研究課題
本研究課題は、下垂体幹・前駆細胞が、時空間的にその局在と発現遺伝子を変化させている知見より、発生過程で幹細胞の性質が変化していると仮説をたて、幹細胞の起源を明らかにすることとその運命を追跡することを目的にした。下垂体幹・前駆細胞で特徴的に発現しているProp1、Prrx1、Prrx2、S100bに注目し、Cre/LoxPシステムを用いた細胞系譜追跡実験を試みた。その結果、Prrx1-CreERT2/CAG-CAT-Venusラット、S100b-CreERT2/CAG-CAT-Venusラットの作製に成功している。しかし、リコンビネーションを誘導するタモキシフェンを投与してもVenusの発現は得られなかった。
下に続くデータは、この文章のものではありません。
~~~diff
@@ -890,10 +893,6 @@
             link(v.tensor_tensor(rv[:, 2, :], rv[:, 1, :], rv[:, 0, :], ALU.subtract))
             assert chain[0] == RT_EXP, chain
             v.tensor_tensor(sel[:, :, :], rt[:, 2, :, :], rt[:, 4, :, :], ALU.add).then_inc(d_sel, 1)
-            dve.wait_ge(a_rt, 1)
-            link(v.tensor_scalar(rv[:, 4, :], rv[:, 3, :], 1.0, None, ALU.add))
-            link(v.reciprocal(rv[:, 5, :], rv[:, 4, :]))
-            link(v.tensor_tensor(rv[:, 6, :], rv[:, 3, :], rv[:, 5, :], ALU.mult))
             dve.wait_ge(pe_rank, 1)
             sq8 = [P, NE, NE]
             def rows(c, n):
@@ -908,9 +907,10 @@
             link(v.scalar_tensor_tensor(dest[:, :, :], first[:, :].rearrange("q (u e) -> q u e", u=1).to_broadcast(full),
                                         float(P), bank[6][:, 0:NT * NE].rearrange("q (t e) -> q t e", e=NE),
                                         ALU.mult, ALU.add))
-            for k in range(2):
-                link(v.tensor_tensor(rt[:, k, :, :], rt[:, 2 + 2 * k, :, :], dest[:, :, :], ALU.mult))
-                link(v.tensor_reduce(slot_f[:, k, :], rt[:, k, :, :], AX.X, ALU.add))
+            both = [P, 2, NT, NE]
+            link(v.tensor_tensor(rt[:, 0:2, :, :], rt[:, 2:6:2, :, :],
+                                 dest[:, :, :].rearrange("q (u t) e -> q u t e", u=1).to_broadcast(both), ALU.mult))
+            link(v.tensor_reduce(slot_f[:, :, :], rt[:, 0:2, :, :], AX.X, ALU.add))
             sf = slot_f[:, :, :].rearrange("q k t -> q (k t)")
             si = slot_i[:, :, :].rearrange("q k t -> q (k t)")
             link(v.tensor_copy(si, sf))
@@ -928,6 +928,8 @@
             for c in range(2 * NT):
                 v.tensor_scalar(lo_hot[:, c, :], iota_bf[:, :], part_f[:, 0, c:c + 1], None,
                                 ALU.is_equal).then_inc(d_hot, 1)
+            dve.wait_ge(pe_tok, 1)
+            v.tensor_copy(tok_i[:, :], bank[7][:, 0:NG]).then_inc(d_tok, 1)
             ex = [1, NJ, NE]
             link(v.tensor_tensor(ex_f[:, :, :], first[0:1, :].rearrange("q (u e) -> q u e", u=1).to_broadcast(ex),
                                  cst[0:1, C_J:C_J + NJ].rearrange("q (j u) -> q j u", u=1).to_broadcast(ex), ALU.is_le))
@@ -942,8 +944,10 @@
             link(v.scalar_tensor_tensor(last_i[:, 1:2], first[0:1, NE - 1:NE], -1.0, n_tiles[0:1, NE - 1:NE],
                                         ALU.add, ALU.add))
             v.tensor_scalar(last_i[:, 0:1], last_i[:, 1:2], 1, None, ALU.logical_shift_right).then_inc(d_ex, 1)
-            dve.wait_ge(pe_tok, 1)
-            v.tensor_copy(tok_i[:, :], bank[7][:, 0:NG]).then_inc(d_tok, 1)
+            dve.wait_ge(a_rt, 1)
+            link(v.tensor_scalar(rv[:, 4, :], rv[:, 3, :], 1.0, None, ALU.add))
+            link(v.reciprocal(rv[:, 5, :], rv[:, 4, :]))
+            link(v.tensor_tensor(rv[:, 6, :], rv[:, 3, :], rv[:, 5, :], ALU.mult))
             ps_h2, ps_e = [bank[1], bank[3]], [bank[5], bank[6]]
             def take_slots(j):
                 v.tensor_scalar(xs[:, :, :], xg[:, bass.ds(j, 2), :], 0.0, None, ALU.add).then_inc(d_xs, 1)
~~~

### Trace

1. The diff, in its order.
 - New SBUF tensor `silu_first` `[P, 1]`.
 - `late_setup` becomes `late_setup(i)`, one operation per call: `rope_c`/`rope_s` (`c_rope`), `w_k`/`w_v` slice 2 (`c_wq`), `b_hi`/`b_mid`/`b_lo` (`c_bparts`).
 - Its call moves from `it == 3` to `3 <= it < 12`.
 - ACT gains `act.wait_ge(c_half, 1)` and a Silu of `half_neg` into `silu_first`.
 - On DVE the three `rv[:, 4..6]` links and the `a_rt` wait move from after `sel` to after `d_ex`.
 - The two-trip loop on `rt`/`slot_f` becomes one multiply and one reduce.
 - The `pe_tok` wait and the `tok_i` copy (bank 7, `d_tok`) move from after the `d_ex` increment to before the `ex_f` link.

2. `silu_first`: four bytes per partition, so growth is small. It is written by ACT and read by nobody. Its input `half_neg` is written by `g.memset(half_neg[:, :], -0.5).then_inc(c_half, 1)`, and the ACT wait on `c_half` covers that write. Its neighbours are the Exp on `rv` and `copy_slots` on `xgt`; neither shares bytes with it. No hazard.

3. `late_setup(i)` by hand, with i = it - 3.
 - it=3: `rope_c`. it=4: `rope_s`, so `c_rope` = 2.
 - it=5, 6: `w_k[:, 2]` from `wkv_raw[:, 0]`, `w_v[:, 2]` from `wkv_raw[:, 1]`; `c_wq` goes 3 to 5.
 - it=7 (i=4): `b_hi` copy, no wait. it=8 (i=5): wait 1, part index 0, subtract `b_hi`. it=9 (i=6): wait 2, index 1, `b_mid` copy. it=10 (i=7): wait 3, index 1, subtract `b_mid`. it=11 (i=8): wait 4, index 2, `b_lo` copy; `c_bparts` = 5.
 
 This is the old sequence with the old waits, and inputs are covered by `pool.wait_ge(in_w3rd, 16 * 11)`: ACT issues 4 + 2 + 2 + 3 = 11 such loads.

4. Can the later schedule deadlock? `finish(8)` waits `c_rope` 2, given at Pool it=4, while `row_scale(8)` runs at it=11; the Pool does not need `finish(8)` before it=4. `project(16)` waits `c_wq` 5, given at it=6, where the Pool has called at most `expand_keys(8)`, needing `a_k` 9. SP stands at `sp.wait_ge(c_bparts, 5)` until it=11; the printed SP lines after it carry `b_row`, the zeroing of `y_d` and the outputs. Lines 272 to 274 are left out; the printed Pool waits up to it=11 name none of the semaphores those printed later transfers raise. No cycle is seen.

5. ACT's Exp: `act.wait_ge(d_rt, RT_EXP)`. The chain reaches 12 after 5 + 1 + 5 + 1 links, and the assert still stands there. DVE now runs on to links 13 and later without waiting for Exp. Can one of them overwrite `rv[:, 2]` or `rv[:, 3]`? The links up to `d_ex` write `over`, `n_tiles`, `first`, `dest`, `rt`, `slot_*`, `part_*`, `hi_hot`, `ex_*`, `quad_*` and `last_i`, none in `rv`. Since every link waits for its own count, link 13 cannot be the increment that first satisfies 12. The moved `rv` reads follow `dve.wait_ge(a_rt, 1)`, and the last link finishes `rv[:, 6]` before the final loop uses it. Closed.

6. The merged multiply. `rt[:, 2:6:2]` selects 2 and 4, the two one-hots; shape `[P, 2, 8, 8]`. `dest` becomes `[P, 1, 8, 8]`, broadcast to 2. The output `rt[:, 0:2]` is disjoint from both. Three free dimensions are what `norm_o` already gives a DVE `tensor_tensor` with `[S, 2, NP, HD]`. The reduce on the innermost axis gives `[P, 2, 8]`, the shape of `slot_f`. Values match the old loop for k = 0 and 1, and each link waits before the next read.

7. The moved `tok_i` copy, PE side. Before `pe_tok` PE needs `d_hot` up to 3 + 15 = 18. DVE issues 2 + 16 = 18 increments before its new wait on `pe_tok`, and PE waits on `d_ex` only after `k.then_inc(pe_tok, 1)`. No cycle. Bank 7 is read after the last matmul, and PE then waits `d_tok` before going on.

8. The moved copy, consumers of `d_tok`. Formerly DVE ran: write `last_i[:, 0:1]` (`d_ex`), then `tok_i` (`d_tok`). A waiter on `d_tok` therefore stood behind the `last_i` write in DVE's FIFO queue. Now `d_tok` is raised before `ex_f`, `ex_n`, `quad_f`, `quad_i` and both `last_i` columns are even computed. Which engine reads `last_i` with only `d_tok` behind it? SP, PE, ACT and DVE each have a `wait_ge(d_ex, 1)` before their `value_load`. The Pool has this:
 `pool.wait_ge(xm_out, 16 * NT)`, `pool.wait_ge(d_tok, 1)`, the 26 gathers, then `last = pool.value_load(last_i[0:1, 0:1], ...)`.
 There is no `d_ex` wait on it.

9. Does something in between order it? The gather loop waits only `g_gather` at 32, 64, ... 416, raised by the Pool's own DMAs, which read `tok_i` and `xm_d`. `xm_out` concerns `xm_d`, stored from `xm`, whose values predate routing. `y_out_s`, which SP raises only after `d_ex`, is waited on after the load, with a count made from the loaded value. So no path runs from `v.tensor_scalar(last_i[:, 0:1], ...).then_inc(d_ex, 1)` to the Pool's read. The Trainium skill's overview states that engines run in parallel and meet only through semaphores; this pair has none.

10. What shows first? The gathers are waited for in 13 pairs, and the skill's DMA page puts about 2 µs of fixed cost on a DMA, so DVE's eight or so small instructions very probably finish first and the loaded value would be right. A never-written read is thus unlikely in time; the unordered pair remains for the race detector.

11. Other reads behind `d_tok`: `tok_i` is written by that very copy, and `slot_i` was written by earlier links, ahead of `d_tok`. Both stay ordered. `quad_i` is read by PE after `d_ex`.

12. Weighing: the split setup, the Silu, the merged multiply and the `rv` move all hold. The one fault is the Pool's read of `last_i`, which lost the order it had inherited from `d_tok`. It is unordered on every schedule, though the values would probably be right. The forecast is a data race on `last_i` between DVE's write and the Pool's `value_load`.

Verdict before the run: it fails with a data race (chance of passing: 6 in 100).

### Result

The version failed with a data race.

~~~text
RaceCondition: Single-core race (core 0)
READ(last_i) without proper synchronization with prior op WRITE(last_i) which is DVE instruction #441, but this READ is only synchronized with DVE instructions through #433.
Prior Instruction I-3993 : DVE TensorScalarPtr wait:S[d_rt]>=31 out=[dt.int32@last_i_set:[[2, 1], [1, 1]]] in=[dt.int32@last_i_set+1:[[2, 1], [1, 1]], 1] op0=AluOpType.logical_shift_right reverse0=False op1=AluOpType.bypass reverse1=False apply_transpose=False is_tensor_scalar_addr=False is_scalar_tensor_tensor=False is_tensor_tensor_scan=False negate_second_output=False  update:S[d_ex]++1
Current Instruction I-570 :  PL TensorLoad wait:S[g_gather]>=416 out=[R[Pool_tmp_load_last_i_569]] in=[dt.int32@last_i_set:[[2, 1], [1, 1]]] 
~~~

ラットでの解析報告が少ないことや、ラットではタモキシフェンを4-OHタモキシフェンへ代謝する効率が悪い報告があることから、本動物を用いた解析が難しい可能性がある。そこで、私は新たに神経堤細胞に着目した。神経堤細胞は、神経管形成時に出現した後に大きく移動し、様々な組織に侵入、分化することが知られている。さらに、興味深いことに、侵入した一部の神経堤細胞は成熟後にも未分化性を維持し、成熟後の組織幹細胞として機能していることが知られている。下垂体では、神経堤細胞が存在することが知られているが、その詳細な解析は行われていない。これらのことから、下垂体に神経堤細胞が侵入しており、幹細胞として機能していると新たに仮説を立てた。実験には、神経堤細胞とその由来細胞を特異的に追跡が可能なP0-Cre/CAG-CAT-EGFPマウスを用いた。その結果、下垂体に神経堤細胞が侵入する時期と侵入後に下垂体幹細胞へ分化すること、全ての下垂体前葉ホルモン産生細胞へ分化していることを明らかにし、論文報告した。
3: やや遅れている
当初計画した、CreERT2ラットを用いた解析が順調に進んでおらず、新たに見出したP0-Cre/CAG-CAT-EGFPマウスを用いた神経堤細胞の解析を、海外の競合している研究者より早く論文発表することが求められる。Prrx1-CreERT2/CAG-CAT-Venusラット、S100b-CreERT2/CAG-CAT-Venusラットが、本当にVenusを発現しないのか、in vitroの解析により明らかにする。そのため、Prrx1がFibroblastで高発現していることに注目し、ラット尻尾よりFibroblastを抽出し、そのFibroblastに4-OHタモキシフェンを添加しVenusの発現を解析する。新たに見出した神経堤細胞と下垂体幹細胞との関連性を調べる。成熟下垂体で、神経堤由来SOX2陽性細胞が存在していることから、未分化性を維持している神経堤由来細胞が存在していることを明らかにしている。この神経堤由来SOX2陽性細胞が下垂体ホルモン産生細胞の供給を行なっているのか解析を行う。下垂体ホルモン標的器官を除去すると、下垂体細胞の構成が変化することが知られている。そこで、副腎除去を行った際の神経堤由来ACTH産生細胞の割合を測定したところ、神経堤由来ACTH産生細胞が有意に増加していたことから、神経堤由来細胞が副腎除去後にACTH産生細胞の供給に関与していることが示唆された。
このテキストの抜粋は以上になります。